Norhaishah H1, Shanthi K1, Nurul HR1
1Universiti Kebangsaan Malaysia, Universiti Kebangsaan Malaysia
A 64-years old married Malay male, a pensioner, was diagnosed with diarrhea predominant IBS (IBS-D) with 5-year history of intermittent episodes of lower abdominal cramping and bloating associated with 4-6 episodes of loose stools occurring 2 days/week related to stress. However, upon retirement, patient reported reduced frequency of loose stool; 3-4 times occurring 2 days/week. He was referred to dietitian for low FODMAP diet. Patient had a normal BMI of 23.4 kg/m2 and dietary assessment showed adequate energy and protein intake. He consumed a total of 6 meals/day and a large amount of FODMAPs in his diet was from wheat, onion and garlic, dairy product, honey and dates which are high in fructan, lactose and fructose.
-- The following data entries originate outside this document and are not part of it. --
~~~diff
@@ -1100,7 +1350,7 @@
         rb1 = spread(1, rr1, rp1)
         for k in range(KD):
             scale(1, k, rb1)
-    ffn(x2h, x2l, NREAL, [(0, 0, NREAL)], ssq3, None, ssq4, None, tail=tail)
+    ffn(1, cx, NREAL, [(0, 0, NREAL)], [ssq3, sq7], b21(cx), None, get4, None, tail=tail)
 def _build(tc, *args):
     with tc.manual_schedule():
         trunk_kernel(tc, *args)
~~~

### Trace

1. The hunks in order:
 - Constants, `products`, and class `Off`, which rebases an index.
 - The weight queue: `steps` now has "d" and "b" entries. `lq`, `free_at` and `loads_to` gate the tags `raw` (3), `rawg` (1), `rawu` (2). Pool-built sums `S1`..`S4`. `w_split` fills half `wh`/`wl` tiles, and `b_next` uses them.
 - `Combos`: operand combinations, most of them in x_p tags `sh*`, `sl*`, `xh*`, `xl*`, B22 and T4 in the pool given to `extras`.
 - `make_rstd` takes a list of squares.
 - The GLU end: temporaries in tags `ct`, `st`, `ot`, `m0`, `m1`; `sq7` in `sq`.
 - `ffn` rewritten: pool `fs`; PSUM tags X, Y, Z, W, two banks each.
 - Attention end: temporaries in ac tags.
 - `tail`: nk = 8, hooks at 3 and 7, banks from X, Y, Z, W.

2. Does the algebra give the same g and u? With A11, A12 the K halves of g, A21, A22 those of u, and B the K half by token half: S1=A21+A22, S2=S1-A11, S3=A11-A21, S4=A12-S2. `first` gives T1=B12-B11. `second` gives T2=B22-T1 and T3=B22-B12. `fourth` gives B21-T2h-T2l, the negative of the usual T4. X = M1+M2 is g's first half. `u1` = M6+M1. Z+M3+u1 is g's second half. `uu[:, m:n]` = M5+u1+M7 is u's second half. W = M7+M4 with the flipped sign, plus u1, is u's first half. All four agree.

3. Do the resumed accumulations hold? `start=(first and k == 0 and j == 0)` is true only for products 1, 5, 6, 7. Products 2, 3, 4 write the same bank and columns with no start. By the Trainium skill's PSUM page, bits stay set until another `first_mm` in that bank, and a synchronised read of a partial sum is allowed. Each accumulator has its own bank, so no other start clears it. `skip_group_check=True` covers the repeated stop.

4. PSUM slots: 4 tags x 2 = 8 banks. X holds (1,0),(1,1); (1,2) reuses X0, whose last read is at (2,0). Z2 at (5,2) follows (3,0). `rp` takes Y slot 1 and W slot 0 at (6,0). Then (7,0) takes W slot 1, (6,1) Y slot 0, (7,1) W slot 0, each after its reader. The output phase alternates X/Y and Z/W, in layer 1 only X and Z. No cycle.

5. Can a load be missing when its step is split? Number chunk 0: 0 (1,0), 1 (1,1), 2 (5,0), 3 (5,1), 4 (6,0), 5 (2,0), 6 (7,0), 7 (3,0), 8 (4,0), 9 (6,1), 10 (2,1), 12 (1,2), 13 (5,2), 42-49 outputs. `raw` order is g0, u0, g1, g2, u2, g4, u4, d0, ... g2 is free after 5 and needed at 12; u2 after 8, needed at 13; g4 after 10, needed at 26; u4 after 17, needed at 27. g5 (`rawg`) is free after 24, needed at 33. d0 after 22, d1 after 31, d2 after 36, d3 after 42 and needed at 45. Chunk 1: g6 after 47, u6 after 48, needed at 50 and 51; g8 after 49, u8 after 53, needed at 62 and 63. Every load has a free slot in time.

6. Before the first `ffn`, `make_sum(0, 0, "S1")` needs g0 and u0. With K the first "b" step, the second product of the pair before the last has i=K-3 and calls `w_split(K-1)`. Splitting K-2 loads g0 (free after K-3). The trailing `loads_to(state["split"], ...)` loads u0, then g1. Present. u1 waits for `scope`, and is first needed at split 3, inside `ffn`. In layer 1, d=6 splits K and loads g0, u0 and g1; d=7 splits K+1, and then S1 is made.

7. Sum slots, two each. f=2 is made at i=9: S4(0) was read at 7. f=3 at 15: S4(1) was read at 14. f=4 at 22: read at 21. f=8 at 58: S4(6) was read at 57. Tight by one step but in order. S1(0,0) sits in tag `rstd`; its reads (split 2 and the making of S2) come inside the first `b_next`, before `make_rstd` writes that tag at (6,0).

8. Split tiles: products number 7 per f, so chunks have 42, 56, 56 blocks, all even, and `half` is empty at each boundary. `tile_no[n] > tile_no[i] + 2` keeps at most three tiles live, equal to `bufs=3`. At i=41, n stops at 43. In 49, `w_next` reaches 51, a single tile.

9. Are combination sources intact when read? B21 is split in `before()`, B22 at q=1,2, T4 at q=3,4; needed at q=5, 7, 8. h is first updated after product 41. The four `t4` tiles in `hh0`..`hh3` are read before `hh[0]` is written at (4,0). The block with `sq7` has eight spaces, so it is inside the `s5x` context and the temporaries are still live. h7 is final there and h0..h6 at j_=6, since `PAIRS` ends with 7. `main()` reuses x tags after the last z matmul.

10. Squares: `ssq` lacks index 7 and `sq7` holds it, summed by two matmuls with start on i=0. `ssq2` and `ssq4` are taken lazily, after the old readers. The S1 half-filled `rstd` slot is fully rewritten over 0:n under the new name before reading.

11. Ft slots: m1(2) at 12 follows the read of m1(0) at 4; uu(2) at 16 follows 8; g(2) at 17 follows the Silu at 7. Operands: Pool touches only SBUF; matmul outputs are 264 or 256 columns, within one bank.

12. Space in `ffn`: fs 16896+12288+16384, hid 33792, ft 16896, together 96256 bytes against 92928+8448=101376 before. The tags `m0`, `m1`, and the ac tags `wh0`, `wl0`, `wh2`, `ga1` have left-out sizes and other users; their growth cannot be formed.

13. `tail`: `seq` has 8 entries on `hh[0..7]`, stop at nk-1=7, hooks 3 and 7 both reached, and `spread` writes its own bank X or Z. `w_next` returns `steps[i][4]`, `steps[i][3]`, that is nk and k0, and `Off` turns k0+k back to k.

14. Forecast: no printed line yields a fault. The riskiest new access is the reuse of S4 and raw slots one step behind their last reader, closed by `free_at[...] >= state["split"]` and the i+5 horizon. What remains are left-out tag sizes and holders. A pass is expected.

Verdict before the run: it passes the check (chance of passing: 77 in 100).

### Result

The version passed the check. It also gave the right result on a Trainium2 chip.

Intake of type of carbohydrate (FODMAPs) inconsistent with needs related to physiological cause (IBS-D) as evidenced by GI symptoms and diet history.
Nutrition education and counselling on low FODMAP diet for 2 weeks (FODMAP restriction) followed by FODMAP reintroduction for 2 months. Monthly follow up sessions was done to guide patient until FODMAP personalization, focusing on personalized diet plan based on reactions during FODMAP reintroduction.
Monitoring & Evaluation
Upon review, patient claimed he has improved on his symptoms from 3-4 to 1-2 loose stools and had no bloating and abdominal cramps after FODMAP restriction. Monitoring was done using Irritable Bowel Syndrome Severity Score (IBSSS) to assess symptoms such as abdominal pain, bloating, bowel output and life in general during first visit and follow ups. During FODMAPs reintroduction, patient kept a personal FODMAP diary whereby he was recording the type and amount of FODMAPs which was triggering his symptoms.
Lesson Learnt: The 3 phases of low FODMAP dietary intervention under the guidance of dietitian is highly recommended to improve compliant which results in symptom improvements and enhanced quality of life.